● **Work instructions**
Starting at the line with "The trace in hindsight. The forecast was right. Step 12", retype each line exactly up to and including the final line of the records below.

● **Data excerpts**
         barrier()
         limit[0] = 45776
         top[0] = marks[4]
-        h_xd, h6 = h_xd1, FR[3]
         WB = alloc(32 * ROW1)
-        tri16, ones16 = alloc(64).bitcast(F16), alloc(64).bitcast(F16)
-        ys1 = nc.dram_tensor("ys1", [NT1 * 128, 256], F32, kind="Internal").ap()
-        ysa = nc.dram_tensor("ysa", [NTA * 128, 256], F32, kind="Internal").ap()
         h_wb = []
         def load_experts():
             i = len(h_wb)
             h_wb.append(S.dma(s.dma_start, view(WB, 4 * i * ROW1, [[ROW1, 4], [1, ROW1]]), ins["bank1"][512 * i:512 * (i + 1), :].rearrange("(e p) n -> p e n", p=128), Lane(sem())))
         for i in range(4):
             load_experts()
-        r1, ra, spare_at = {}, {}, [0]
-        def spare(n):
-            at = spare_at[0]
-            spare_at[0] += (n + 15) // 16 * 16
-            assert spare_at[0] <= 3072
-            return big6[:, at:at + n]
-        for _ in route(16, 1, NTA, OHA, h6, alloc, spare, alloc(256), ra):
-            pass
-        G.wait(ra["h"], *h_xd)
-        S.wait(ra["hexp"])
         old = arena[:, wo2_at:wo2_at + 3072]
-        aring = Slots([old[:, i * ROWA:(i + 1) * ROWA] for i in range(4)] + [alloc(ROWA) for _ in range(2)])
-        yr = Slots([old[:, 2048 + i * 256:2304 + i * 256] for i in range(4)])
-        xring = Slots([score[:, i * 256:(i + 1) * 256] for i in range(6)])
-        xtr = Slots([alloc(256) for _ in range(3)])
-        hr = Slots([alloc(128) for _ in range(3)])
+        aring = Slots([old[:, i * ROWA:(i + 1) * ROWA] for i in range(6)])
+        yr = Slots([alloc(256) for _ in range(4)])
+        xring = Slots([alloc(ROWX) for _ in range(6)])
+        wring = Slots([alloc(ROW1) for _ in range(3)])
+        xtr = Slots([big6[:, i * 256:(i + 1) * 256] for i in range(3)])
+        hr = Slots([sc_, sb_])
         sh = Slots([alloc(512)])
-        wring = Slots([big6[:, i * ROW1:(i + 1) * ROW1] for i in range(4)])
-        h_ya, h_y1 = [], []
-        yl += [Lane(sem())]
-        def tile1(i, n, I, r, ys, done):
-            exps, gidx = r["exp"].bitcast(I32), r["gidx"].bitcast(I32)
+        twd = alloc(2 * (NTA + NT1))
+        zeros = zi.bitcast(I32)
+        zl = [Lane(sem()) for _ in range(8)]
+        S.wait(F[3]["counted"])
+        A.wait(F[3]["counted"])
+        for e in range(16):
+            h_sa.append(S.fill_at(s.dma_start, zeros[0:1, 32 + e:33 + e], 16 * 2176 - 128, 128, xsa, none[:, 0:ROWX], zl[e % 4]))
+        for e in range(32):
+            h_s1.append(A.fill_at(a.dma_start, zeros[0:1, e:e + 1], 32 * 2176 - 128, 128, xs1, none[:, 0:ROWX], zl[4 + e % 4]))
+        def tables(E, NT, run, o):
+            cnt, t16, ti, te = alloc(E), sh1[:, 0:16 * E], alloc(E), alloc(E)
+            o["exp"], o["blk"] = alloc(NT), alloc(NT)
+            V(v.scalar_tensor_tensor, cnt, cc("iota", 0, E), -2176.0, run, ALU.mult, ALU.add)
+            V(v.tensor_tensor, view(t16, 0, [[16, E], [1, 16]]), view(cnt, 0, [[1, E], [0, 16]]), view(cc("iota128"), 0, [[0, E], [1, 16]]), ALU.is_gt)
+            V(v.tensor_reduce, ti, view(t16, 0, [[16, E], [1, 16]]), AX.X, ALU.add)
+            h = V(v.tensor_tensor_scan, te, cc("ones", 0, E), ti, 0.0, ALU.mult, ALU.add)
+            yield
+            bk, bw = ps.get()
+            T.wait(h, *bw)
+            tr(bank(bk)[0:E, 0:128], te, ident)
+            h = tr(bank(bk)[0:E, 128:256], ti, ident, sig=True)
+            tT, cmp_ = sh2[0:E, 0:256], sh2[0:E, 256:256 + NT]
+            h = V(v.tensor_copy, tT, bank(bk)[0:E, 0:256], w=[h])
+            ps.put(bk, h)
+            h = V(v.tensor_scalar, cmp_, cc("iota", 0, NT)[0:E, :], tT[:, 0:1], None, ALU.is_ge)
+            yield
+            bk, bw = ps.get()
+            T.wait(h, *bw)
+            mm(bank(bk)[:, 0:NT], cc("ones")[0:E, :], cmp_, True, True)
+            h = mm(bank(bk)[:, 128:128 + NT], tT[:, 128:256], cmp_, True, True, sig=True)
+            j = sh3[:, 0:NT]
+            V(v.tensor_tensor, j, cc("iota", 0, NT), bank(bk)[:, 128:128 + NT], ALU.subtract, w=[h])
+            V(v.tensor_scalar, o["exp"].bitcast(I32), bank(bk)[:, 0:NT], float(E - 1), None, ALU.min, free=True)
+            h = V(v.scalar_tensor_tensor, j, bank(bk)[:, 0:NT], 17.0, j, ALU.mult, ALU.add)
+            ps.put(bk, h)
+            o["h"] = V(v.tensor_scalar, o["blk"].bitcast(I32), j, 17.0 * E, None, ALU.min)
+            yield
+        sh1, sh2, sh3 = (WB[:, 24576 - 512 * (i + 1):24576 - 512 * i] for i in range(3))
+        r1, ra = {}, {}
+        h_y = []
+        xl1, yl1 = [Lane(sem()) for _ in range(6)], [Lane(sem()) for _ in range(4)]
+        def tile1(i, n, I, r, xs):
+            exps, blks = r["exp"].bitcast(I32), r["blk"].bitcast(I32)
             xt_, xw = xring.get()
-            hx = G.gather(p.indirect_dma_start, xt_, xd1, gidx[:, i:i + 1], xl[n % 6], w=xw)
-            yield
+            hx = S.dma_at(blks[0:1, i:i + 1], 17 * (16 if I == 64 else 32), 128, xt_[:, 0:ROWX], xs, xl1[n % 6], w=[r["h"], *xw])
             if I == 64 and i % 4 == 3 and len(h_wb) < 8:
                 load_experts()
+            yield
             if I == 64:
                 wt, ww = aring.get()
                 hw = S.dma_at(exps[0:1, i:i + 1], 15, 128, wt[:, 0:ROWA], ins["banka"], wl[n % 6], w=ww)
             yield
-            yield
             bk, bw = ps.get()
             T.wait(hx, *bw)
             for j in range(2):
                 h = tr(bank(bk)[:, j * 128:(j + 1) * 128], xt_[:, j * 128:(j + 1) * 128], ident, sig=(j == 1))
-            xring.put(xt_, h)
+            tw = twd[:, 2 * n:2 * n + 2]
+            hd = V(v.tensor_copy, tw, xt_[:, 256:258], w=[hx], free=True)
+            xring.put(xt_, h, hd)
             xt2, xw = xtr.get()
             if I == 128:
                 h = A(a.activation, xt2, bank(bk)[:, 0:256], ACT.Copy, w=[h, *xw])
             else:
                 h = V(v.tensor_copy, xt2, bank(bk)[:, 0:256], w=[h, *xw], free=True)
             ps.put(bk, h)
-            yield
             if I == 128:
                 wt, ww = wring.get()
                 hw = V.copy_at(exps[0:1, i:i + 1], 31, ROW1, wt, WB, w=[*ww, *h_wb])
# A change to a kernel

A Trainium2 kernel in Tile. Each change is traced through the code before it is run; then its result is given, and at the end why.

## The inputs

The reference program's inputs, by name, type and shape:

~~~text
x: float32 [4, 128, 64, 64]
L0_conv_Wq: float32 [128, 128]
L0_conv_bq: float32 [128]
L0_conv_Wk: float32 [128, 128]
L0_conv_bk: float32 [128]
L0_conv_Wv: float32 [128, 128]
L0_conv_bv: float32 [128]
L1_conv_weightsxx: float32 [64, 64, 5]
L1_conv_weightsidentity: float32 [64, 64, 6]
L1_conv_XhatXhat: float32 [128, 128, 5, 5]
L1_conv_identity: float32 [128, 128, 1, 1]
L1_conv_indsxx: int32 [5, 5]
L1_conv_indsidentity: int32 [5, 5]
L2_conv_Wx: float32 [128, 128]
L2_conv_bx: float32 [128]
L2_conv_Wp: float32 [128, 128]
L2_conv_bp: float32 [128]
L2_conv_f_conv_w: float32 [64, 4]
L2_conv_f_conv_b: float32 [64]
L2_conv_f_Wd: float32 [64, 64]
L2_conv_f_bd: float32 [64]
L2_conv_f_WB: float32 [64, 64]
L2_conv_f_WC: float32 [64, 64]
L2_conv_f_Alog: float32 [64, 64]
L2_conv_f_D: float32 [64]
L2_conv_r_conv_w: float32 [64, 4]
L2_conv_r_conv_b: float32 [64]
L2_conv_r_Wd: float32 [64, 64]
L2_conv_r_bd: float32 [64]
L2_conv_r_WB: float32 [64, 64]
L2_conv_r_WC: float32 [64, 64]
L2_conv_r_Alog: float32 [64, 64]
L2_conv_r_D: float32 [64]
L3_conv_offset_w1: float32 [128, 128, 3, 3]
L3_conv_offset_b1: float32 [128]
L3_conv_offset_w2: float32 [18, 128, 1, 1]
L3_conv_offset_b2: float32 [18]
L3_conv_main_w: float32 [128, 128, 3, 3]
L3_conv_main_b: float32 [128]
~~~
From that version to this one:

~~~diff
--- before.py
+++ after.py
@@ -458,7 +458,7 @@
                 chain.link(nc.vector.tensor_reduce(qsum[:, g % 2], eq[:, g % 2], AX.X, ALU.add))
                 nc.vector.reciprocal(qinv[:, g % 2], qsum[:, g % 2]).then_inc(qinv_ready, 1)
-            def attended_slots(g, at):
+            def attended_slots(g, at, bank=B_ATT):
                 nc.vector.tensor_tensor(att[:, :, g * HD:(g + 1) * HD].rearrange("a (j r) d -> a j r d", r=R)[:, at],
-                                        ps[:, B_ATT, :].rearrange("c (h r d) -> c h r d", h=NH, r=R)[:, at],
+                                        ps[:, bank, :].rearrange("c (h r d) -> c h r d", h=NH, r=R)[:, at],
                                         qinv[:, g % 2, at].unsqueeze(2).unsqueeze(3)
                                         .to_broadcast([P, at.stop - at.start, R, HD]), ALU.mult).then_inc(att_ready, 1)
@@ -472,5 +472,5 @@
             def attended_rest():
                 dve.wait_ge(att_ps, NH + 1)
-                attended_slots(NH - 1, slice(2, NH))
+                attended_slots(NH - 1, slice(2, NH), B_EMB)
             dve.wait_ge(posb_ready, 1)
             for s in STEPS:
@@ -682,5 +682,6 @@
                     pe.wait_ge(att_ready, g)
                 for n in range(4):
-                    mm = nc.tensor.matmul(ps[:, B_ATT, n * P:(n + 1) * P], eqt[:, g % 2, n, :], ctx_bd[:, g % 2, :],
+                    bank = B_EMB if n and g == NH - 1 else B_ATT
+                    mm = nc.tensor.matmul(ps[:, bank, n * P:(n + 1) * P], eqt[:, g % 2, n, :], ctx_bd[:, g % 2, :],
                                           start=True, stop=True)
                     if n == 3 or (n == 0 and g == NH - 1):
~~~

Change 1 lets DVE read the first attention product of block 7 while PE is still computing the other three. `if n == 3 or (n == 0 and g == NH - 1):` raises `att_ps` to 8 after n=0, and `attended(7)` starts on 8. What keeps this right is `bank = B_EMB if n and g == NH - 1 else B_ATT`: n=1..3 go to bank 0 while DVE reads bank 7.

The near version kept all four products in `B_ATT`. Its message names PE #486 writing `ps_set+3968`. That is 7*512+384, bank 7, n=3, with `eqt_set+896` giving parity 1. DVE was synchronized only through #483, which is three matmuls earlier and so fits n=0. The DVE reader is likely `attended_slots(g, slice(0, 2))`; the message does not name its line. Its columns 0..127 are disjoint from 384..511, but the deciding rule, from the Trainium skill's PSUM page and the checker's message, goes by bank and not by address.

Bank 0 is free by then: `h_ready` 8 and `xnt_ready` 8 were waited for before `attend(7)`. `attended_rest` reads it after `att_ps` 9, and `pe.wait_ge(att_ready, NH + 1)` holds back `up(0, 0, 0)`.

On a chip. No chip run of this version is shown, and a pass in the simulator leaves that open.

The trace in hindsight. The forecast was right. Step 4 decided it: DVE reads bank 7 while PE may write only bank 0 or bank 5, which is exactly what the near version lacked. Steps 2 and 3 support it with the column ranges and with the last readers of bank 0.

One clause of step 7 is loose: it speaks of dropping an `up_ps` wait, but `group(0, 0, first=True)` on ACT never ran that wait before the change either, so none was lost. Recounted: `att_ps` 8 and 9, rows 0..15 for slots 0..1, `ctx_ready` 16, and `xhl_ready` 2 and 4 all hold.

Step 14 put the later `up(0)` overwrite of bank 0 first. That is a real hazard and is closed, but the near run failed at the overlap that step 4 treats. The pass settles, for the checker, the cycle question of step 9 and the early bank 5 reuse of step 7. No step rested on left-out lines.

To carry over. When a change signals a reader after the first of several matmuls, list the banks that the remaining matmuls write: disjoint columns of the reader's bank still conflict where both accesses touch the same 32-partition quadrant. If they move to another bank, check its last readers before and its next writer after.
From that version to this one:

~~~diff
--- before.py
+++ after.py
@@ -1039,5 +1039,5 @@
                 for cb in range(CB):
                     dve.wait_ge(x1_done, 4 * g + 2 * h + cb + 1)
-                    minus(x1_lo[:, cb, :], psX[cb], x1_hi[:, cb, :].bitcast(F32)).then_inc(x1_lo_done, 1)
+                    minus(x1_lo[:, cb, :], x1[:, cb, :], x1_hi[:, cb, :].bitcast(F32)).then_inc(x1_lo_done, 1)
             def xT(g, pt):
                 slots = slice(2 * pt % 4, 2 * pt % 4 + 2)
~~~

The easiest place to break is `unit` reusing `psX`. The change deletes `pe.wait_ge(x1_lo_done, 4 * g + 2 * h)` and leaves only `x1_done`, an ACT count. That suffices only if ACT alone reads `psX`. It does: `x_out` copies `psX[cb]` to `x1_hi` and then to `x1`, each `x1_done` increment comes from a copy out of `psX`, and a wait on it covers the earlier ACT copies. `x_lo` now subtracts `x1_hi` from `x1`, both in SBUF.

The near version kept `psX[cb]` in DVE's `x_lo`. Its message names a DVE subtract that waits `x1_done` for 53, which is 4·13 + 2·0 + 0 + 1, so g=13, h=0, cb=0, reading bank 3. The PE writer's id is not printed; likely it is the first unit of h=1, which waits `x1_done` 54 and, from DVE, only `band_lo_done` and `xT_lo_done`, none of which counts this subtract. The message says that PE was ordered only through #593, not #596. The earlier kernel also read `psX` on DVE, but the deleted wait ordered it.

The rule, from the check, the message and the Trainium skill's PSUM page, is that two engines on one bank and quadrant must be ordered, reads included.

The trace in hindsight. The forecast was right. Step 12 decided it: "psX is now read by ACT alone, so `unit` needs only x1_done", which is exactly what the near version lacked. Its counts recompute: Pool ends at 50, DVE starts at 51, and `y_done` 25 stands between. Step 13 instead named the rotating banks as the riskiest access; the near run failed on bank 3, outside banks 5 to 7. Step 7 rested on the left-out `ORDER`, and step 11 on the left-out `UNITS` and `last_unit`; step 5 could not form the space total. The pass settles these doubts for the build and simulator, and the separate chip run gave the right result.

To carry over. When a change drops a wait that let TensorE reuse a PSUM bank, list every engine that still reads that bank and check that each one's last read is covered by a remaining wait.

● **Exercise result**
The trace in hindsight. The forecast was right. Step 12 decided it: "psX is now read by ACT alone, so `unit` needs only x1_done", which is exactly what the near version lacked. Its counts recompute: Pool ends at 50, DVE starts at 51, and `y_done` 25 stands between. Step 13 instead named the rotating banks as the riskiest access; the near run failed on bank 3, outside banks 5 to 7. Step 7 rested on the left-out `ORDER`, and step 11 on the left-out `UNITS` and `last_unit`; step 5 could not form the space total. The pass settles these doubts for the build and simulator, and the separate chip run gave the right result.

To carry over. When a change drops a wait that let TensorE reuse a PSUM bank, list every engine that still reads that bank and check that each one's last read is covered by a remaining wait.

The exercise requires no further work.